Informel

1 050 marchés informels éradiqués jusqu’à fin novembre 2017 : L’État poursuit sa bataille !

Puisque le gouvernement est déterminé plus que jamais à combattre le phénomène du tout informel, qui représenterait près de 45% du Produit national brut (PNB), selon une enquête réalisée par l’ONS en 2012, l’opération d’éradication des marchés parallèles se poursuit non sans aboutir sur des résultats sur le terrain.

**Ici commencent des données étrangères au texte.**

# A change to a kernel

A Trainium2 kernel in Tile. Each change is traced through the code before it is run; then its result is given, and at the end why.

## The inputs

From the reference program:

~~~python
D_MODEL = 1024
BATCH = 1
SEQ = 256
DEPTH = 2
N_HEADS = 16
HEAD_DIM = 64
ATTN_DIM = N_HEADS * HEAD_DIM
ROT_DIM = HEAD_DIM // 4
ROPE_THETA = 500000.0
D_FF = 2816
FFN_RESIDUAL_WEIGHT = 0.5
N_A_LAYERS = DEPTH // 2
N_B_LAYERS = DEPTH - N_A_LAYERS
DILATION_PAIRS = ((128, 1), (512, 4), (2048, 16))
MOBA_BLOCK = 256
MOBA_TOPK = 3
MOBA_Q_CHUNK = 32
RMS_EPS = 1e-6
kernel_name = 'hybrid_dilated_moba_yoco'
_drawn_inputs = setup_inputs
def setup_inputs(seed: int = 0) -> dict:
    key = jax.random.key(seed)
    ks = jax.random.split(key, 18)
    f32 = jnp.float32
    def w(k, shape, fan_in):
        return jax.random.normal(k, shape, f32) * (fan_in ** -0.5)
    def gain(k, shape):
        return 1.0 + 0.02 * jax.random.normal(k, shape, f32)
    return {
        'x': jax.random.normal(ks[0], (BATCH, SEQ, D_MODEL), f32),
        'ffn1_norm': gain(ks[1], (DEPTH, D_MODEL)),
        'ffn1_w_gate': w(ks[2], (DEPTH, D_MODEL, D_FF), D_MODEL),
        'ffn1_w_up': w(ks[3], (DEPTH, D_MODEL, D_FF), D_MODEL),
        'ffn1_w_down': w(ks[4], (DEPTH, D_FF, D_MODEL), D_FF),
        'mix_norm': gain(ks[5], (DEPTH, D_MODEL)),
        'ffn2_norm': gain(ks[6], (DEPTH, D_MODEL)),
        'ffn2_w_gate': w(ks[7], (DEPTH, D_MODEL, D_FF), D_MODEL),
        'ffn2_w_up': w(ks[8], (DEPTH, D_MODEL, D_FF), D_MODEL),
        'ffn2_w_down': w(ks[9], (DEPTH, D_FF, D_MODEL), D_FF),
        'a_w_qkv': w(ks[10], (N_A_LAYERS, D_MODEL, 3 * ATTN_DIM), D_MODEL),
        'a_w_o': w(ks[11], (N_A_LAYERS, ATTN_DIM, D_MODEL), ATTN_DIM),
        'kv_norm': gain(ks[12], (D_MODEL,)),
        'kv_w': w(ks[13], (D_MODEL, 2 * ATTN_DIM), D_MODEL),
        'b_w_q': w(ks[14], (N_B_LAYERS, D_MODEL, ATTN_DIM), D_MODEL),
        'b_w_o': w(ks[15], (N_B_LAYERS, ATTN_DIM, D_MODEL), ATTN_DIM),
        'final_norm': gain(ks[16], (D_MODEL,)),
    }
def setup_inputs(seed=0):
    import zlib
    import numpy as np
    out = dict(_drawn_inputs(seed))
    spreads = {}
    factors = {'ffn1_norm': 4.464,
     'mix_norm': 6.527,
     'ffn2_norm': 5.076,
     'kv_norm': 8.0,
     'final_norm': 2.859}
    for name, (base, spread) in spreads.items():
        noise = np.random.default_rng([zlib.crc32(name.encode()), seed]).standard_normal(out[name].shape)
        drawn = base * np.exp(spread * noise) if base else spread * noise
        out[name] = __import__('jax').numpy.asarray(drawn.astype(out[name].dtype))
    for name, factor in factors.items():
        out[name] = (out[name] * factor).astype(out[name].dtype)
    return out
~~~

En effet, sur les 1 453 unités recensées en 2012, pas moins de 1 050 marchés parallèles ont été éliminés, jusqu’à fin novembre 2017. Cependant, il a été constaté l’apparition de 85 nouveaux marchés informels alors que 216 ont fait leur réapparition après leur éradication, relève la direction de la régulation et de l’organisation des activités auprès du ministère du Commerce. L’opération d’éradication de ces marchés s’accélérera à l’avenir, à travers l’aménagement de marchés de proximité et de marchés couverts, en cours de réalisation par des entreprises publiques et mêmes privées, qui seront mis à la disposition des jeunes afin qu’ils puissent exercer leurs activités commerciales. La lutte contre les marchés informels s’est soldée par l’insertion dans le tissu commercial légal de 21 239 intervenants qui exerçaient à l`intérieur de ces marchés, et ce, sur les 50 677 intervenants informels recensés en 2012. Notons que le nombre de ce type de marchés qui restent encore à éradiquer s’élève à 403 marchés. Toutefois, ces commerçants restent à caser à titre officiel dans des marchés officiels. Une telle guerre est encore loin d’être gagnée tant que le commerce des trottoirs continue à gagner du terrain. Plusieurs dizaines de points noirs sont en ce sens à évacuer des squatteurs les ayant envahis au nom du chômage, question de libérer les espaces piétonniers tout en mettant de l’ordre dans un secteur qui est en pleine mutation. Pour lutter contre ce phénomène, l`Etat a engagé plusieurs actions comme le démantèlement des marchés informels, le renforcement des infrastructures commerciales (marchés de proximité, marchés couverts…), ainsi, une enveloppe de 12 milliards de DA a été dédiée à la réalisation de 784 marchés de proximité relevant du ministère de l’Intérieur et des collectivités locales.
Concernant le projet de réalisation de marchés couverts par le ministère du Commerce, il prévoyait initialement la réalisation de 291 pour ce type de marchés avec une enveloppe financière de 10 milliards de DA. Jusqu’à fin novembre 2017, il a ainsi été réceptionné 670 marchés de proximité sur les 784 prévus dans le programme du ministère de l’Intérieur et des Collectivités locales. Il reste ainsi 94 marchés de proximité à réceptionner, alors que 20 projets de ce type de marchés ont été annulés. Pour ce qui est des marchés couverts, 24 ont été réceptionnés sur les 291 prévus dans le programme lancé par le ministère du Commerce. En outre, 44 marchés couverts sont en cours de réalisation tandis que 208 ont été gelés, huit sont à l’arrêt et sept autres ont été annulés.
C’est ainsi que les services commerciaux interviennent rapidement en vue de juguler ce commerce, assénant un coup dur à l’économie nationale en les réprimant dès sa régénération. Qu’à cela ne tienne et s’inscrit dans la durée vu les pertes sèches provoquées aussi bien pour les services fiscaux puisque ce commerce tant juteux, engrange d’importants dividendes sans rien verser dans le cadre des impositions fiscales. Il faut dire que ce genre de trafic commercial trouve grandement terrain d’exercice lors des occasions marquées par la forte consommation et la forte demande.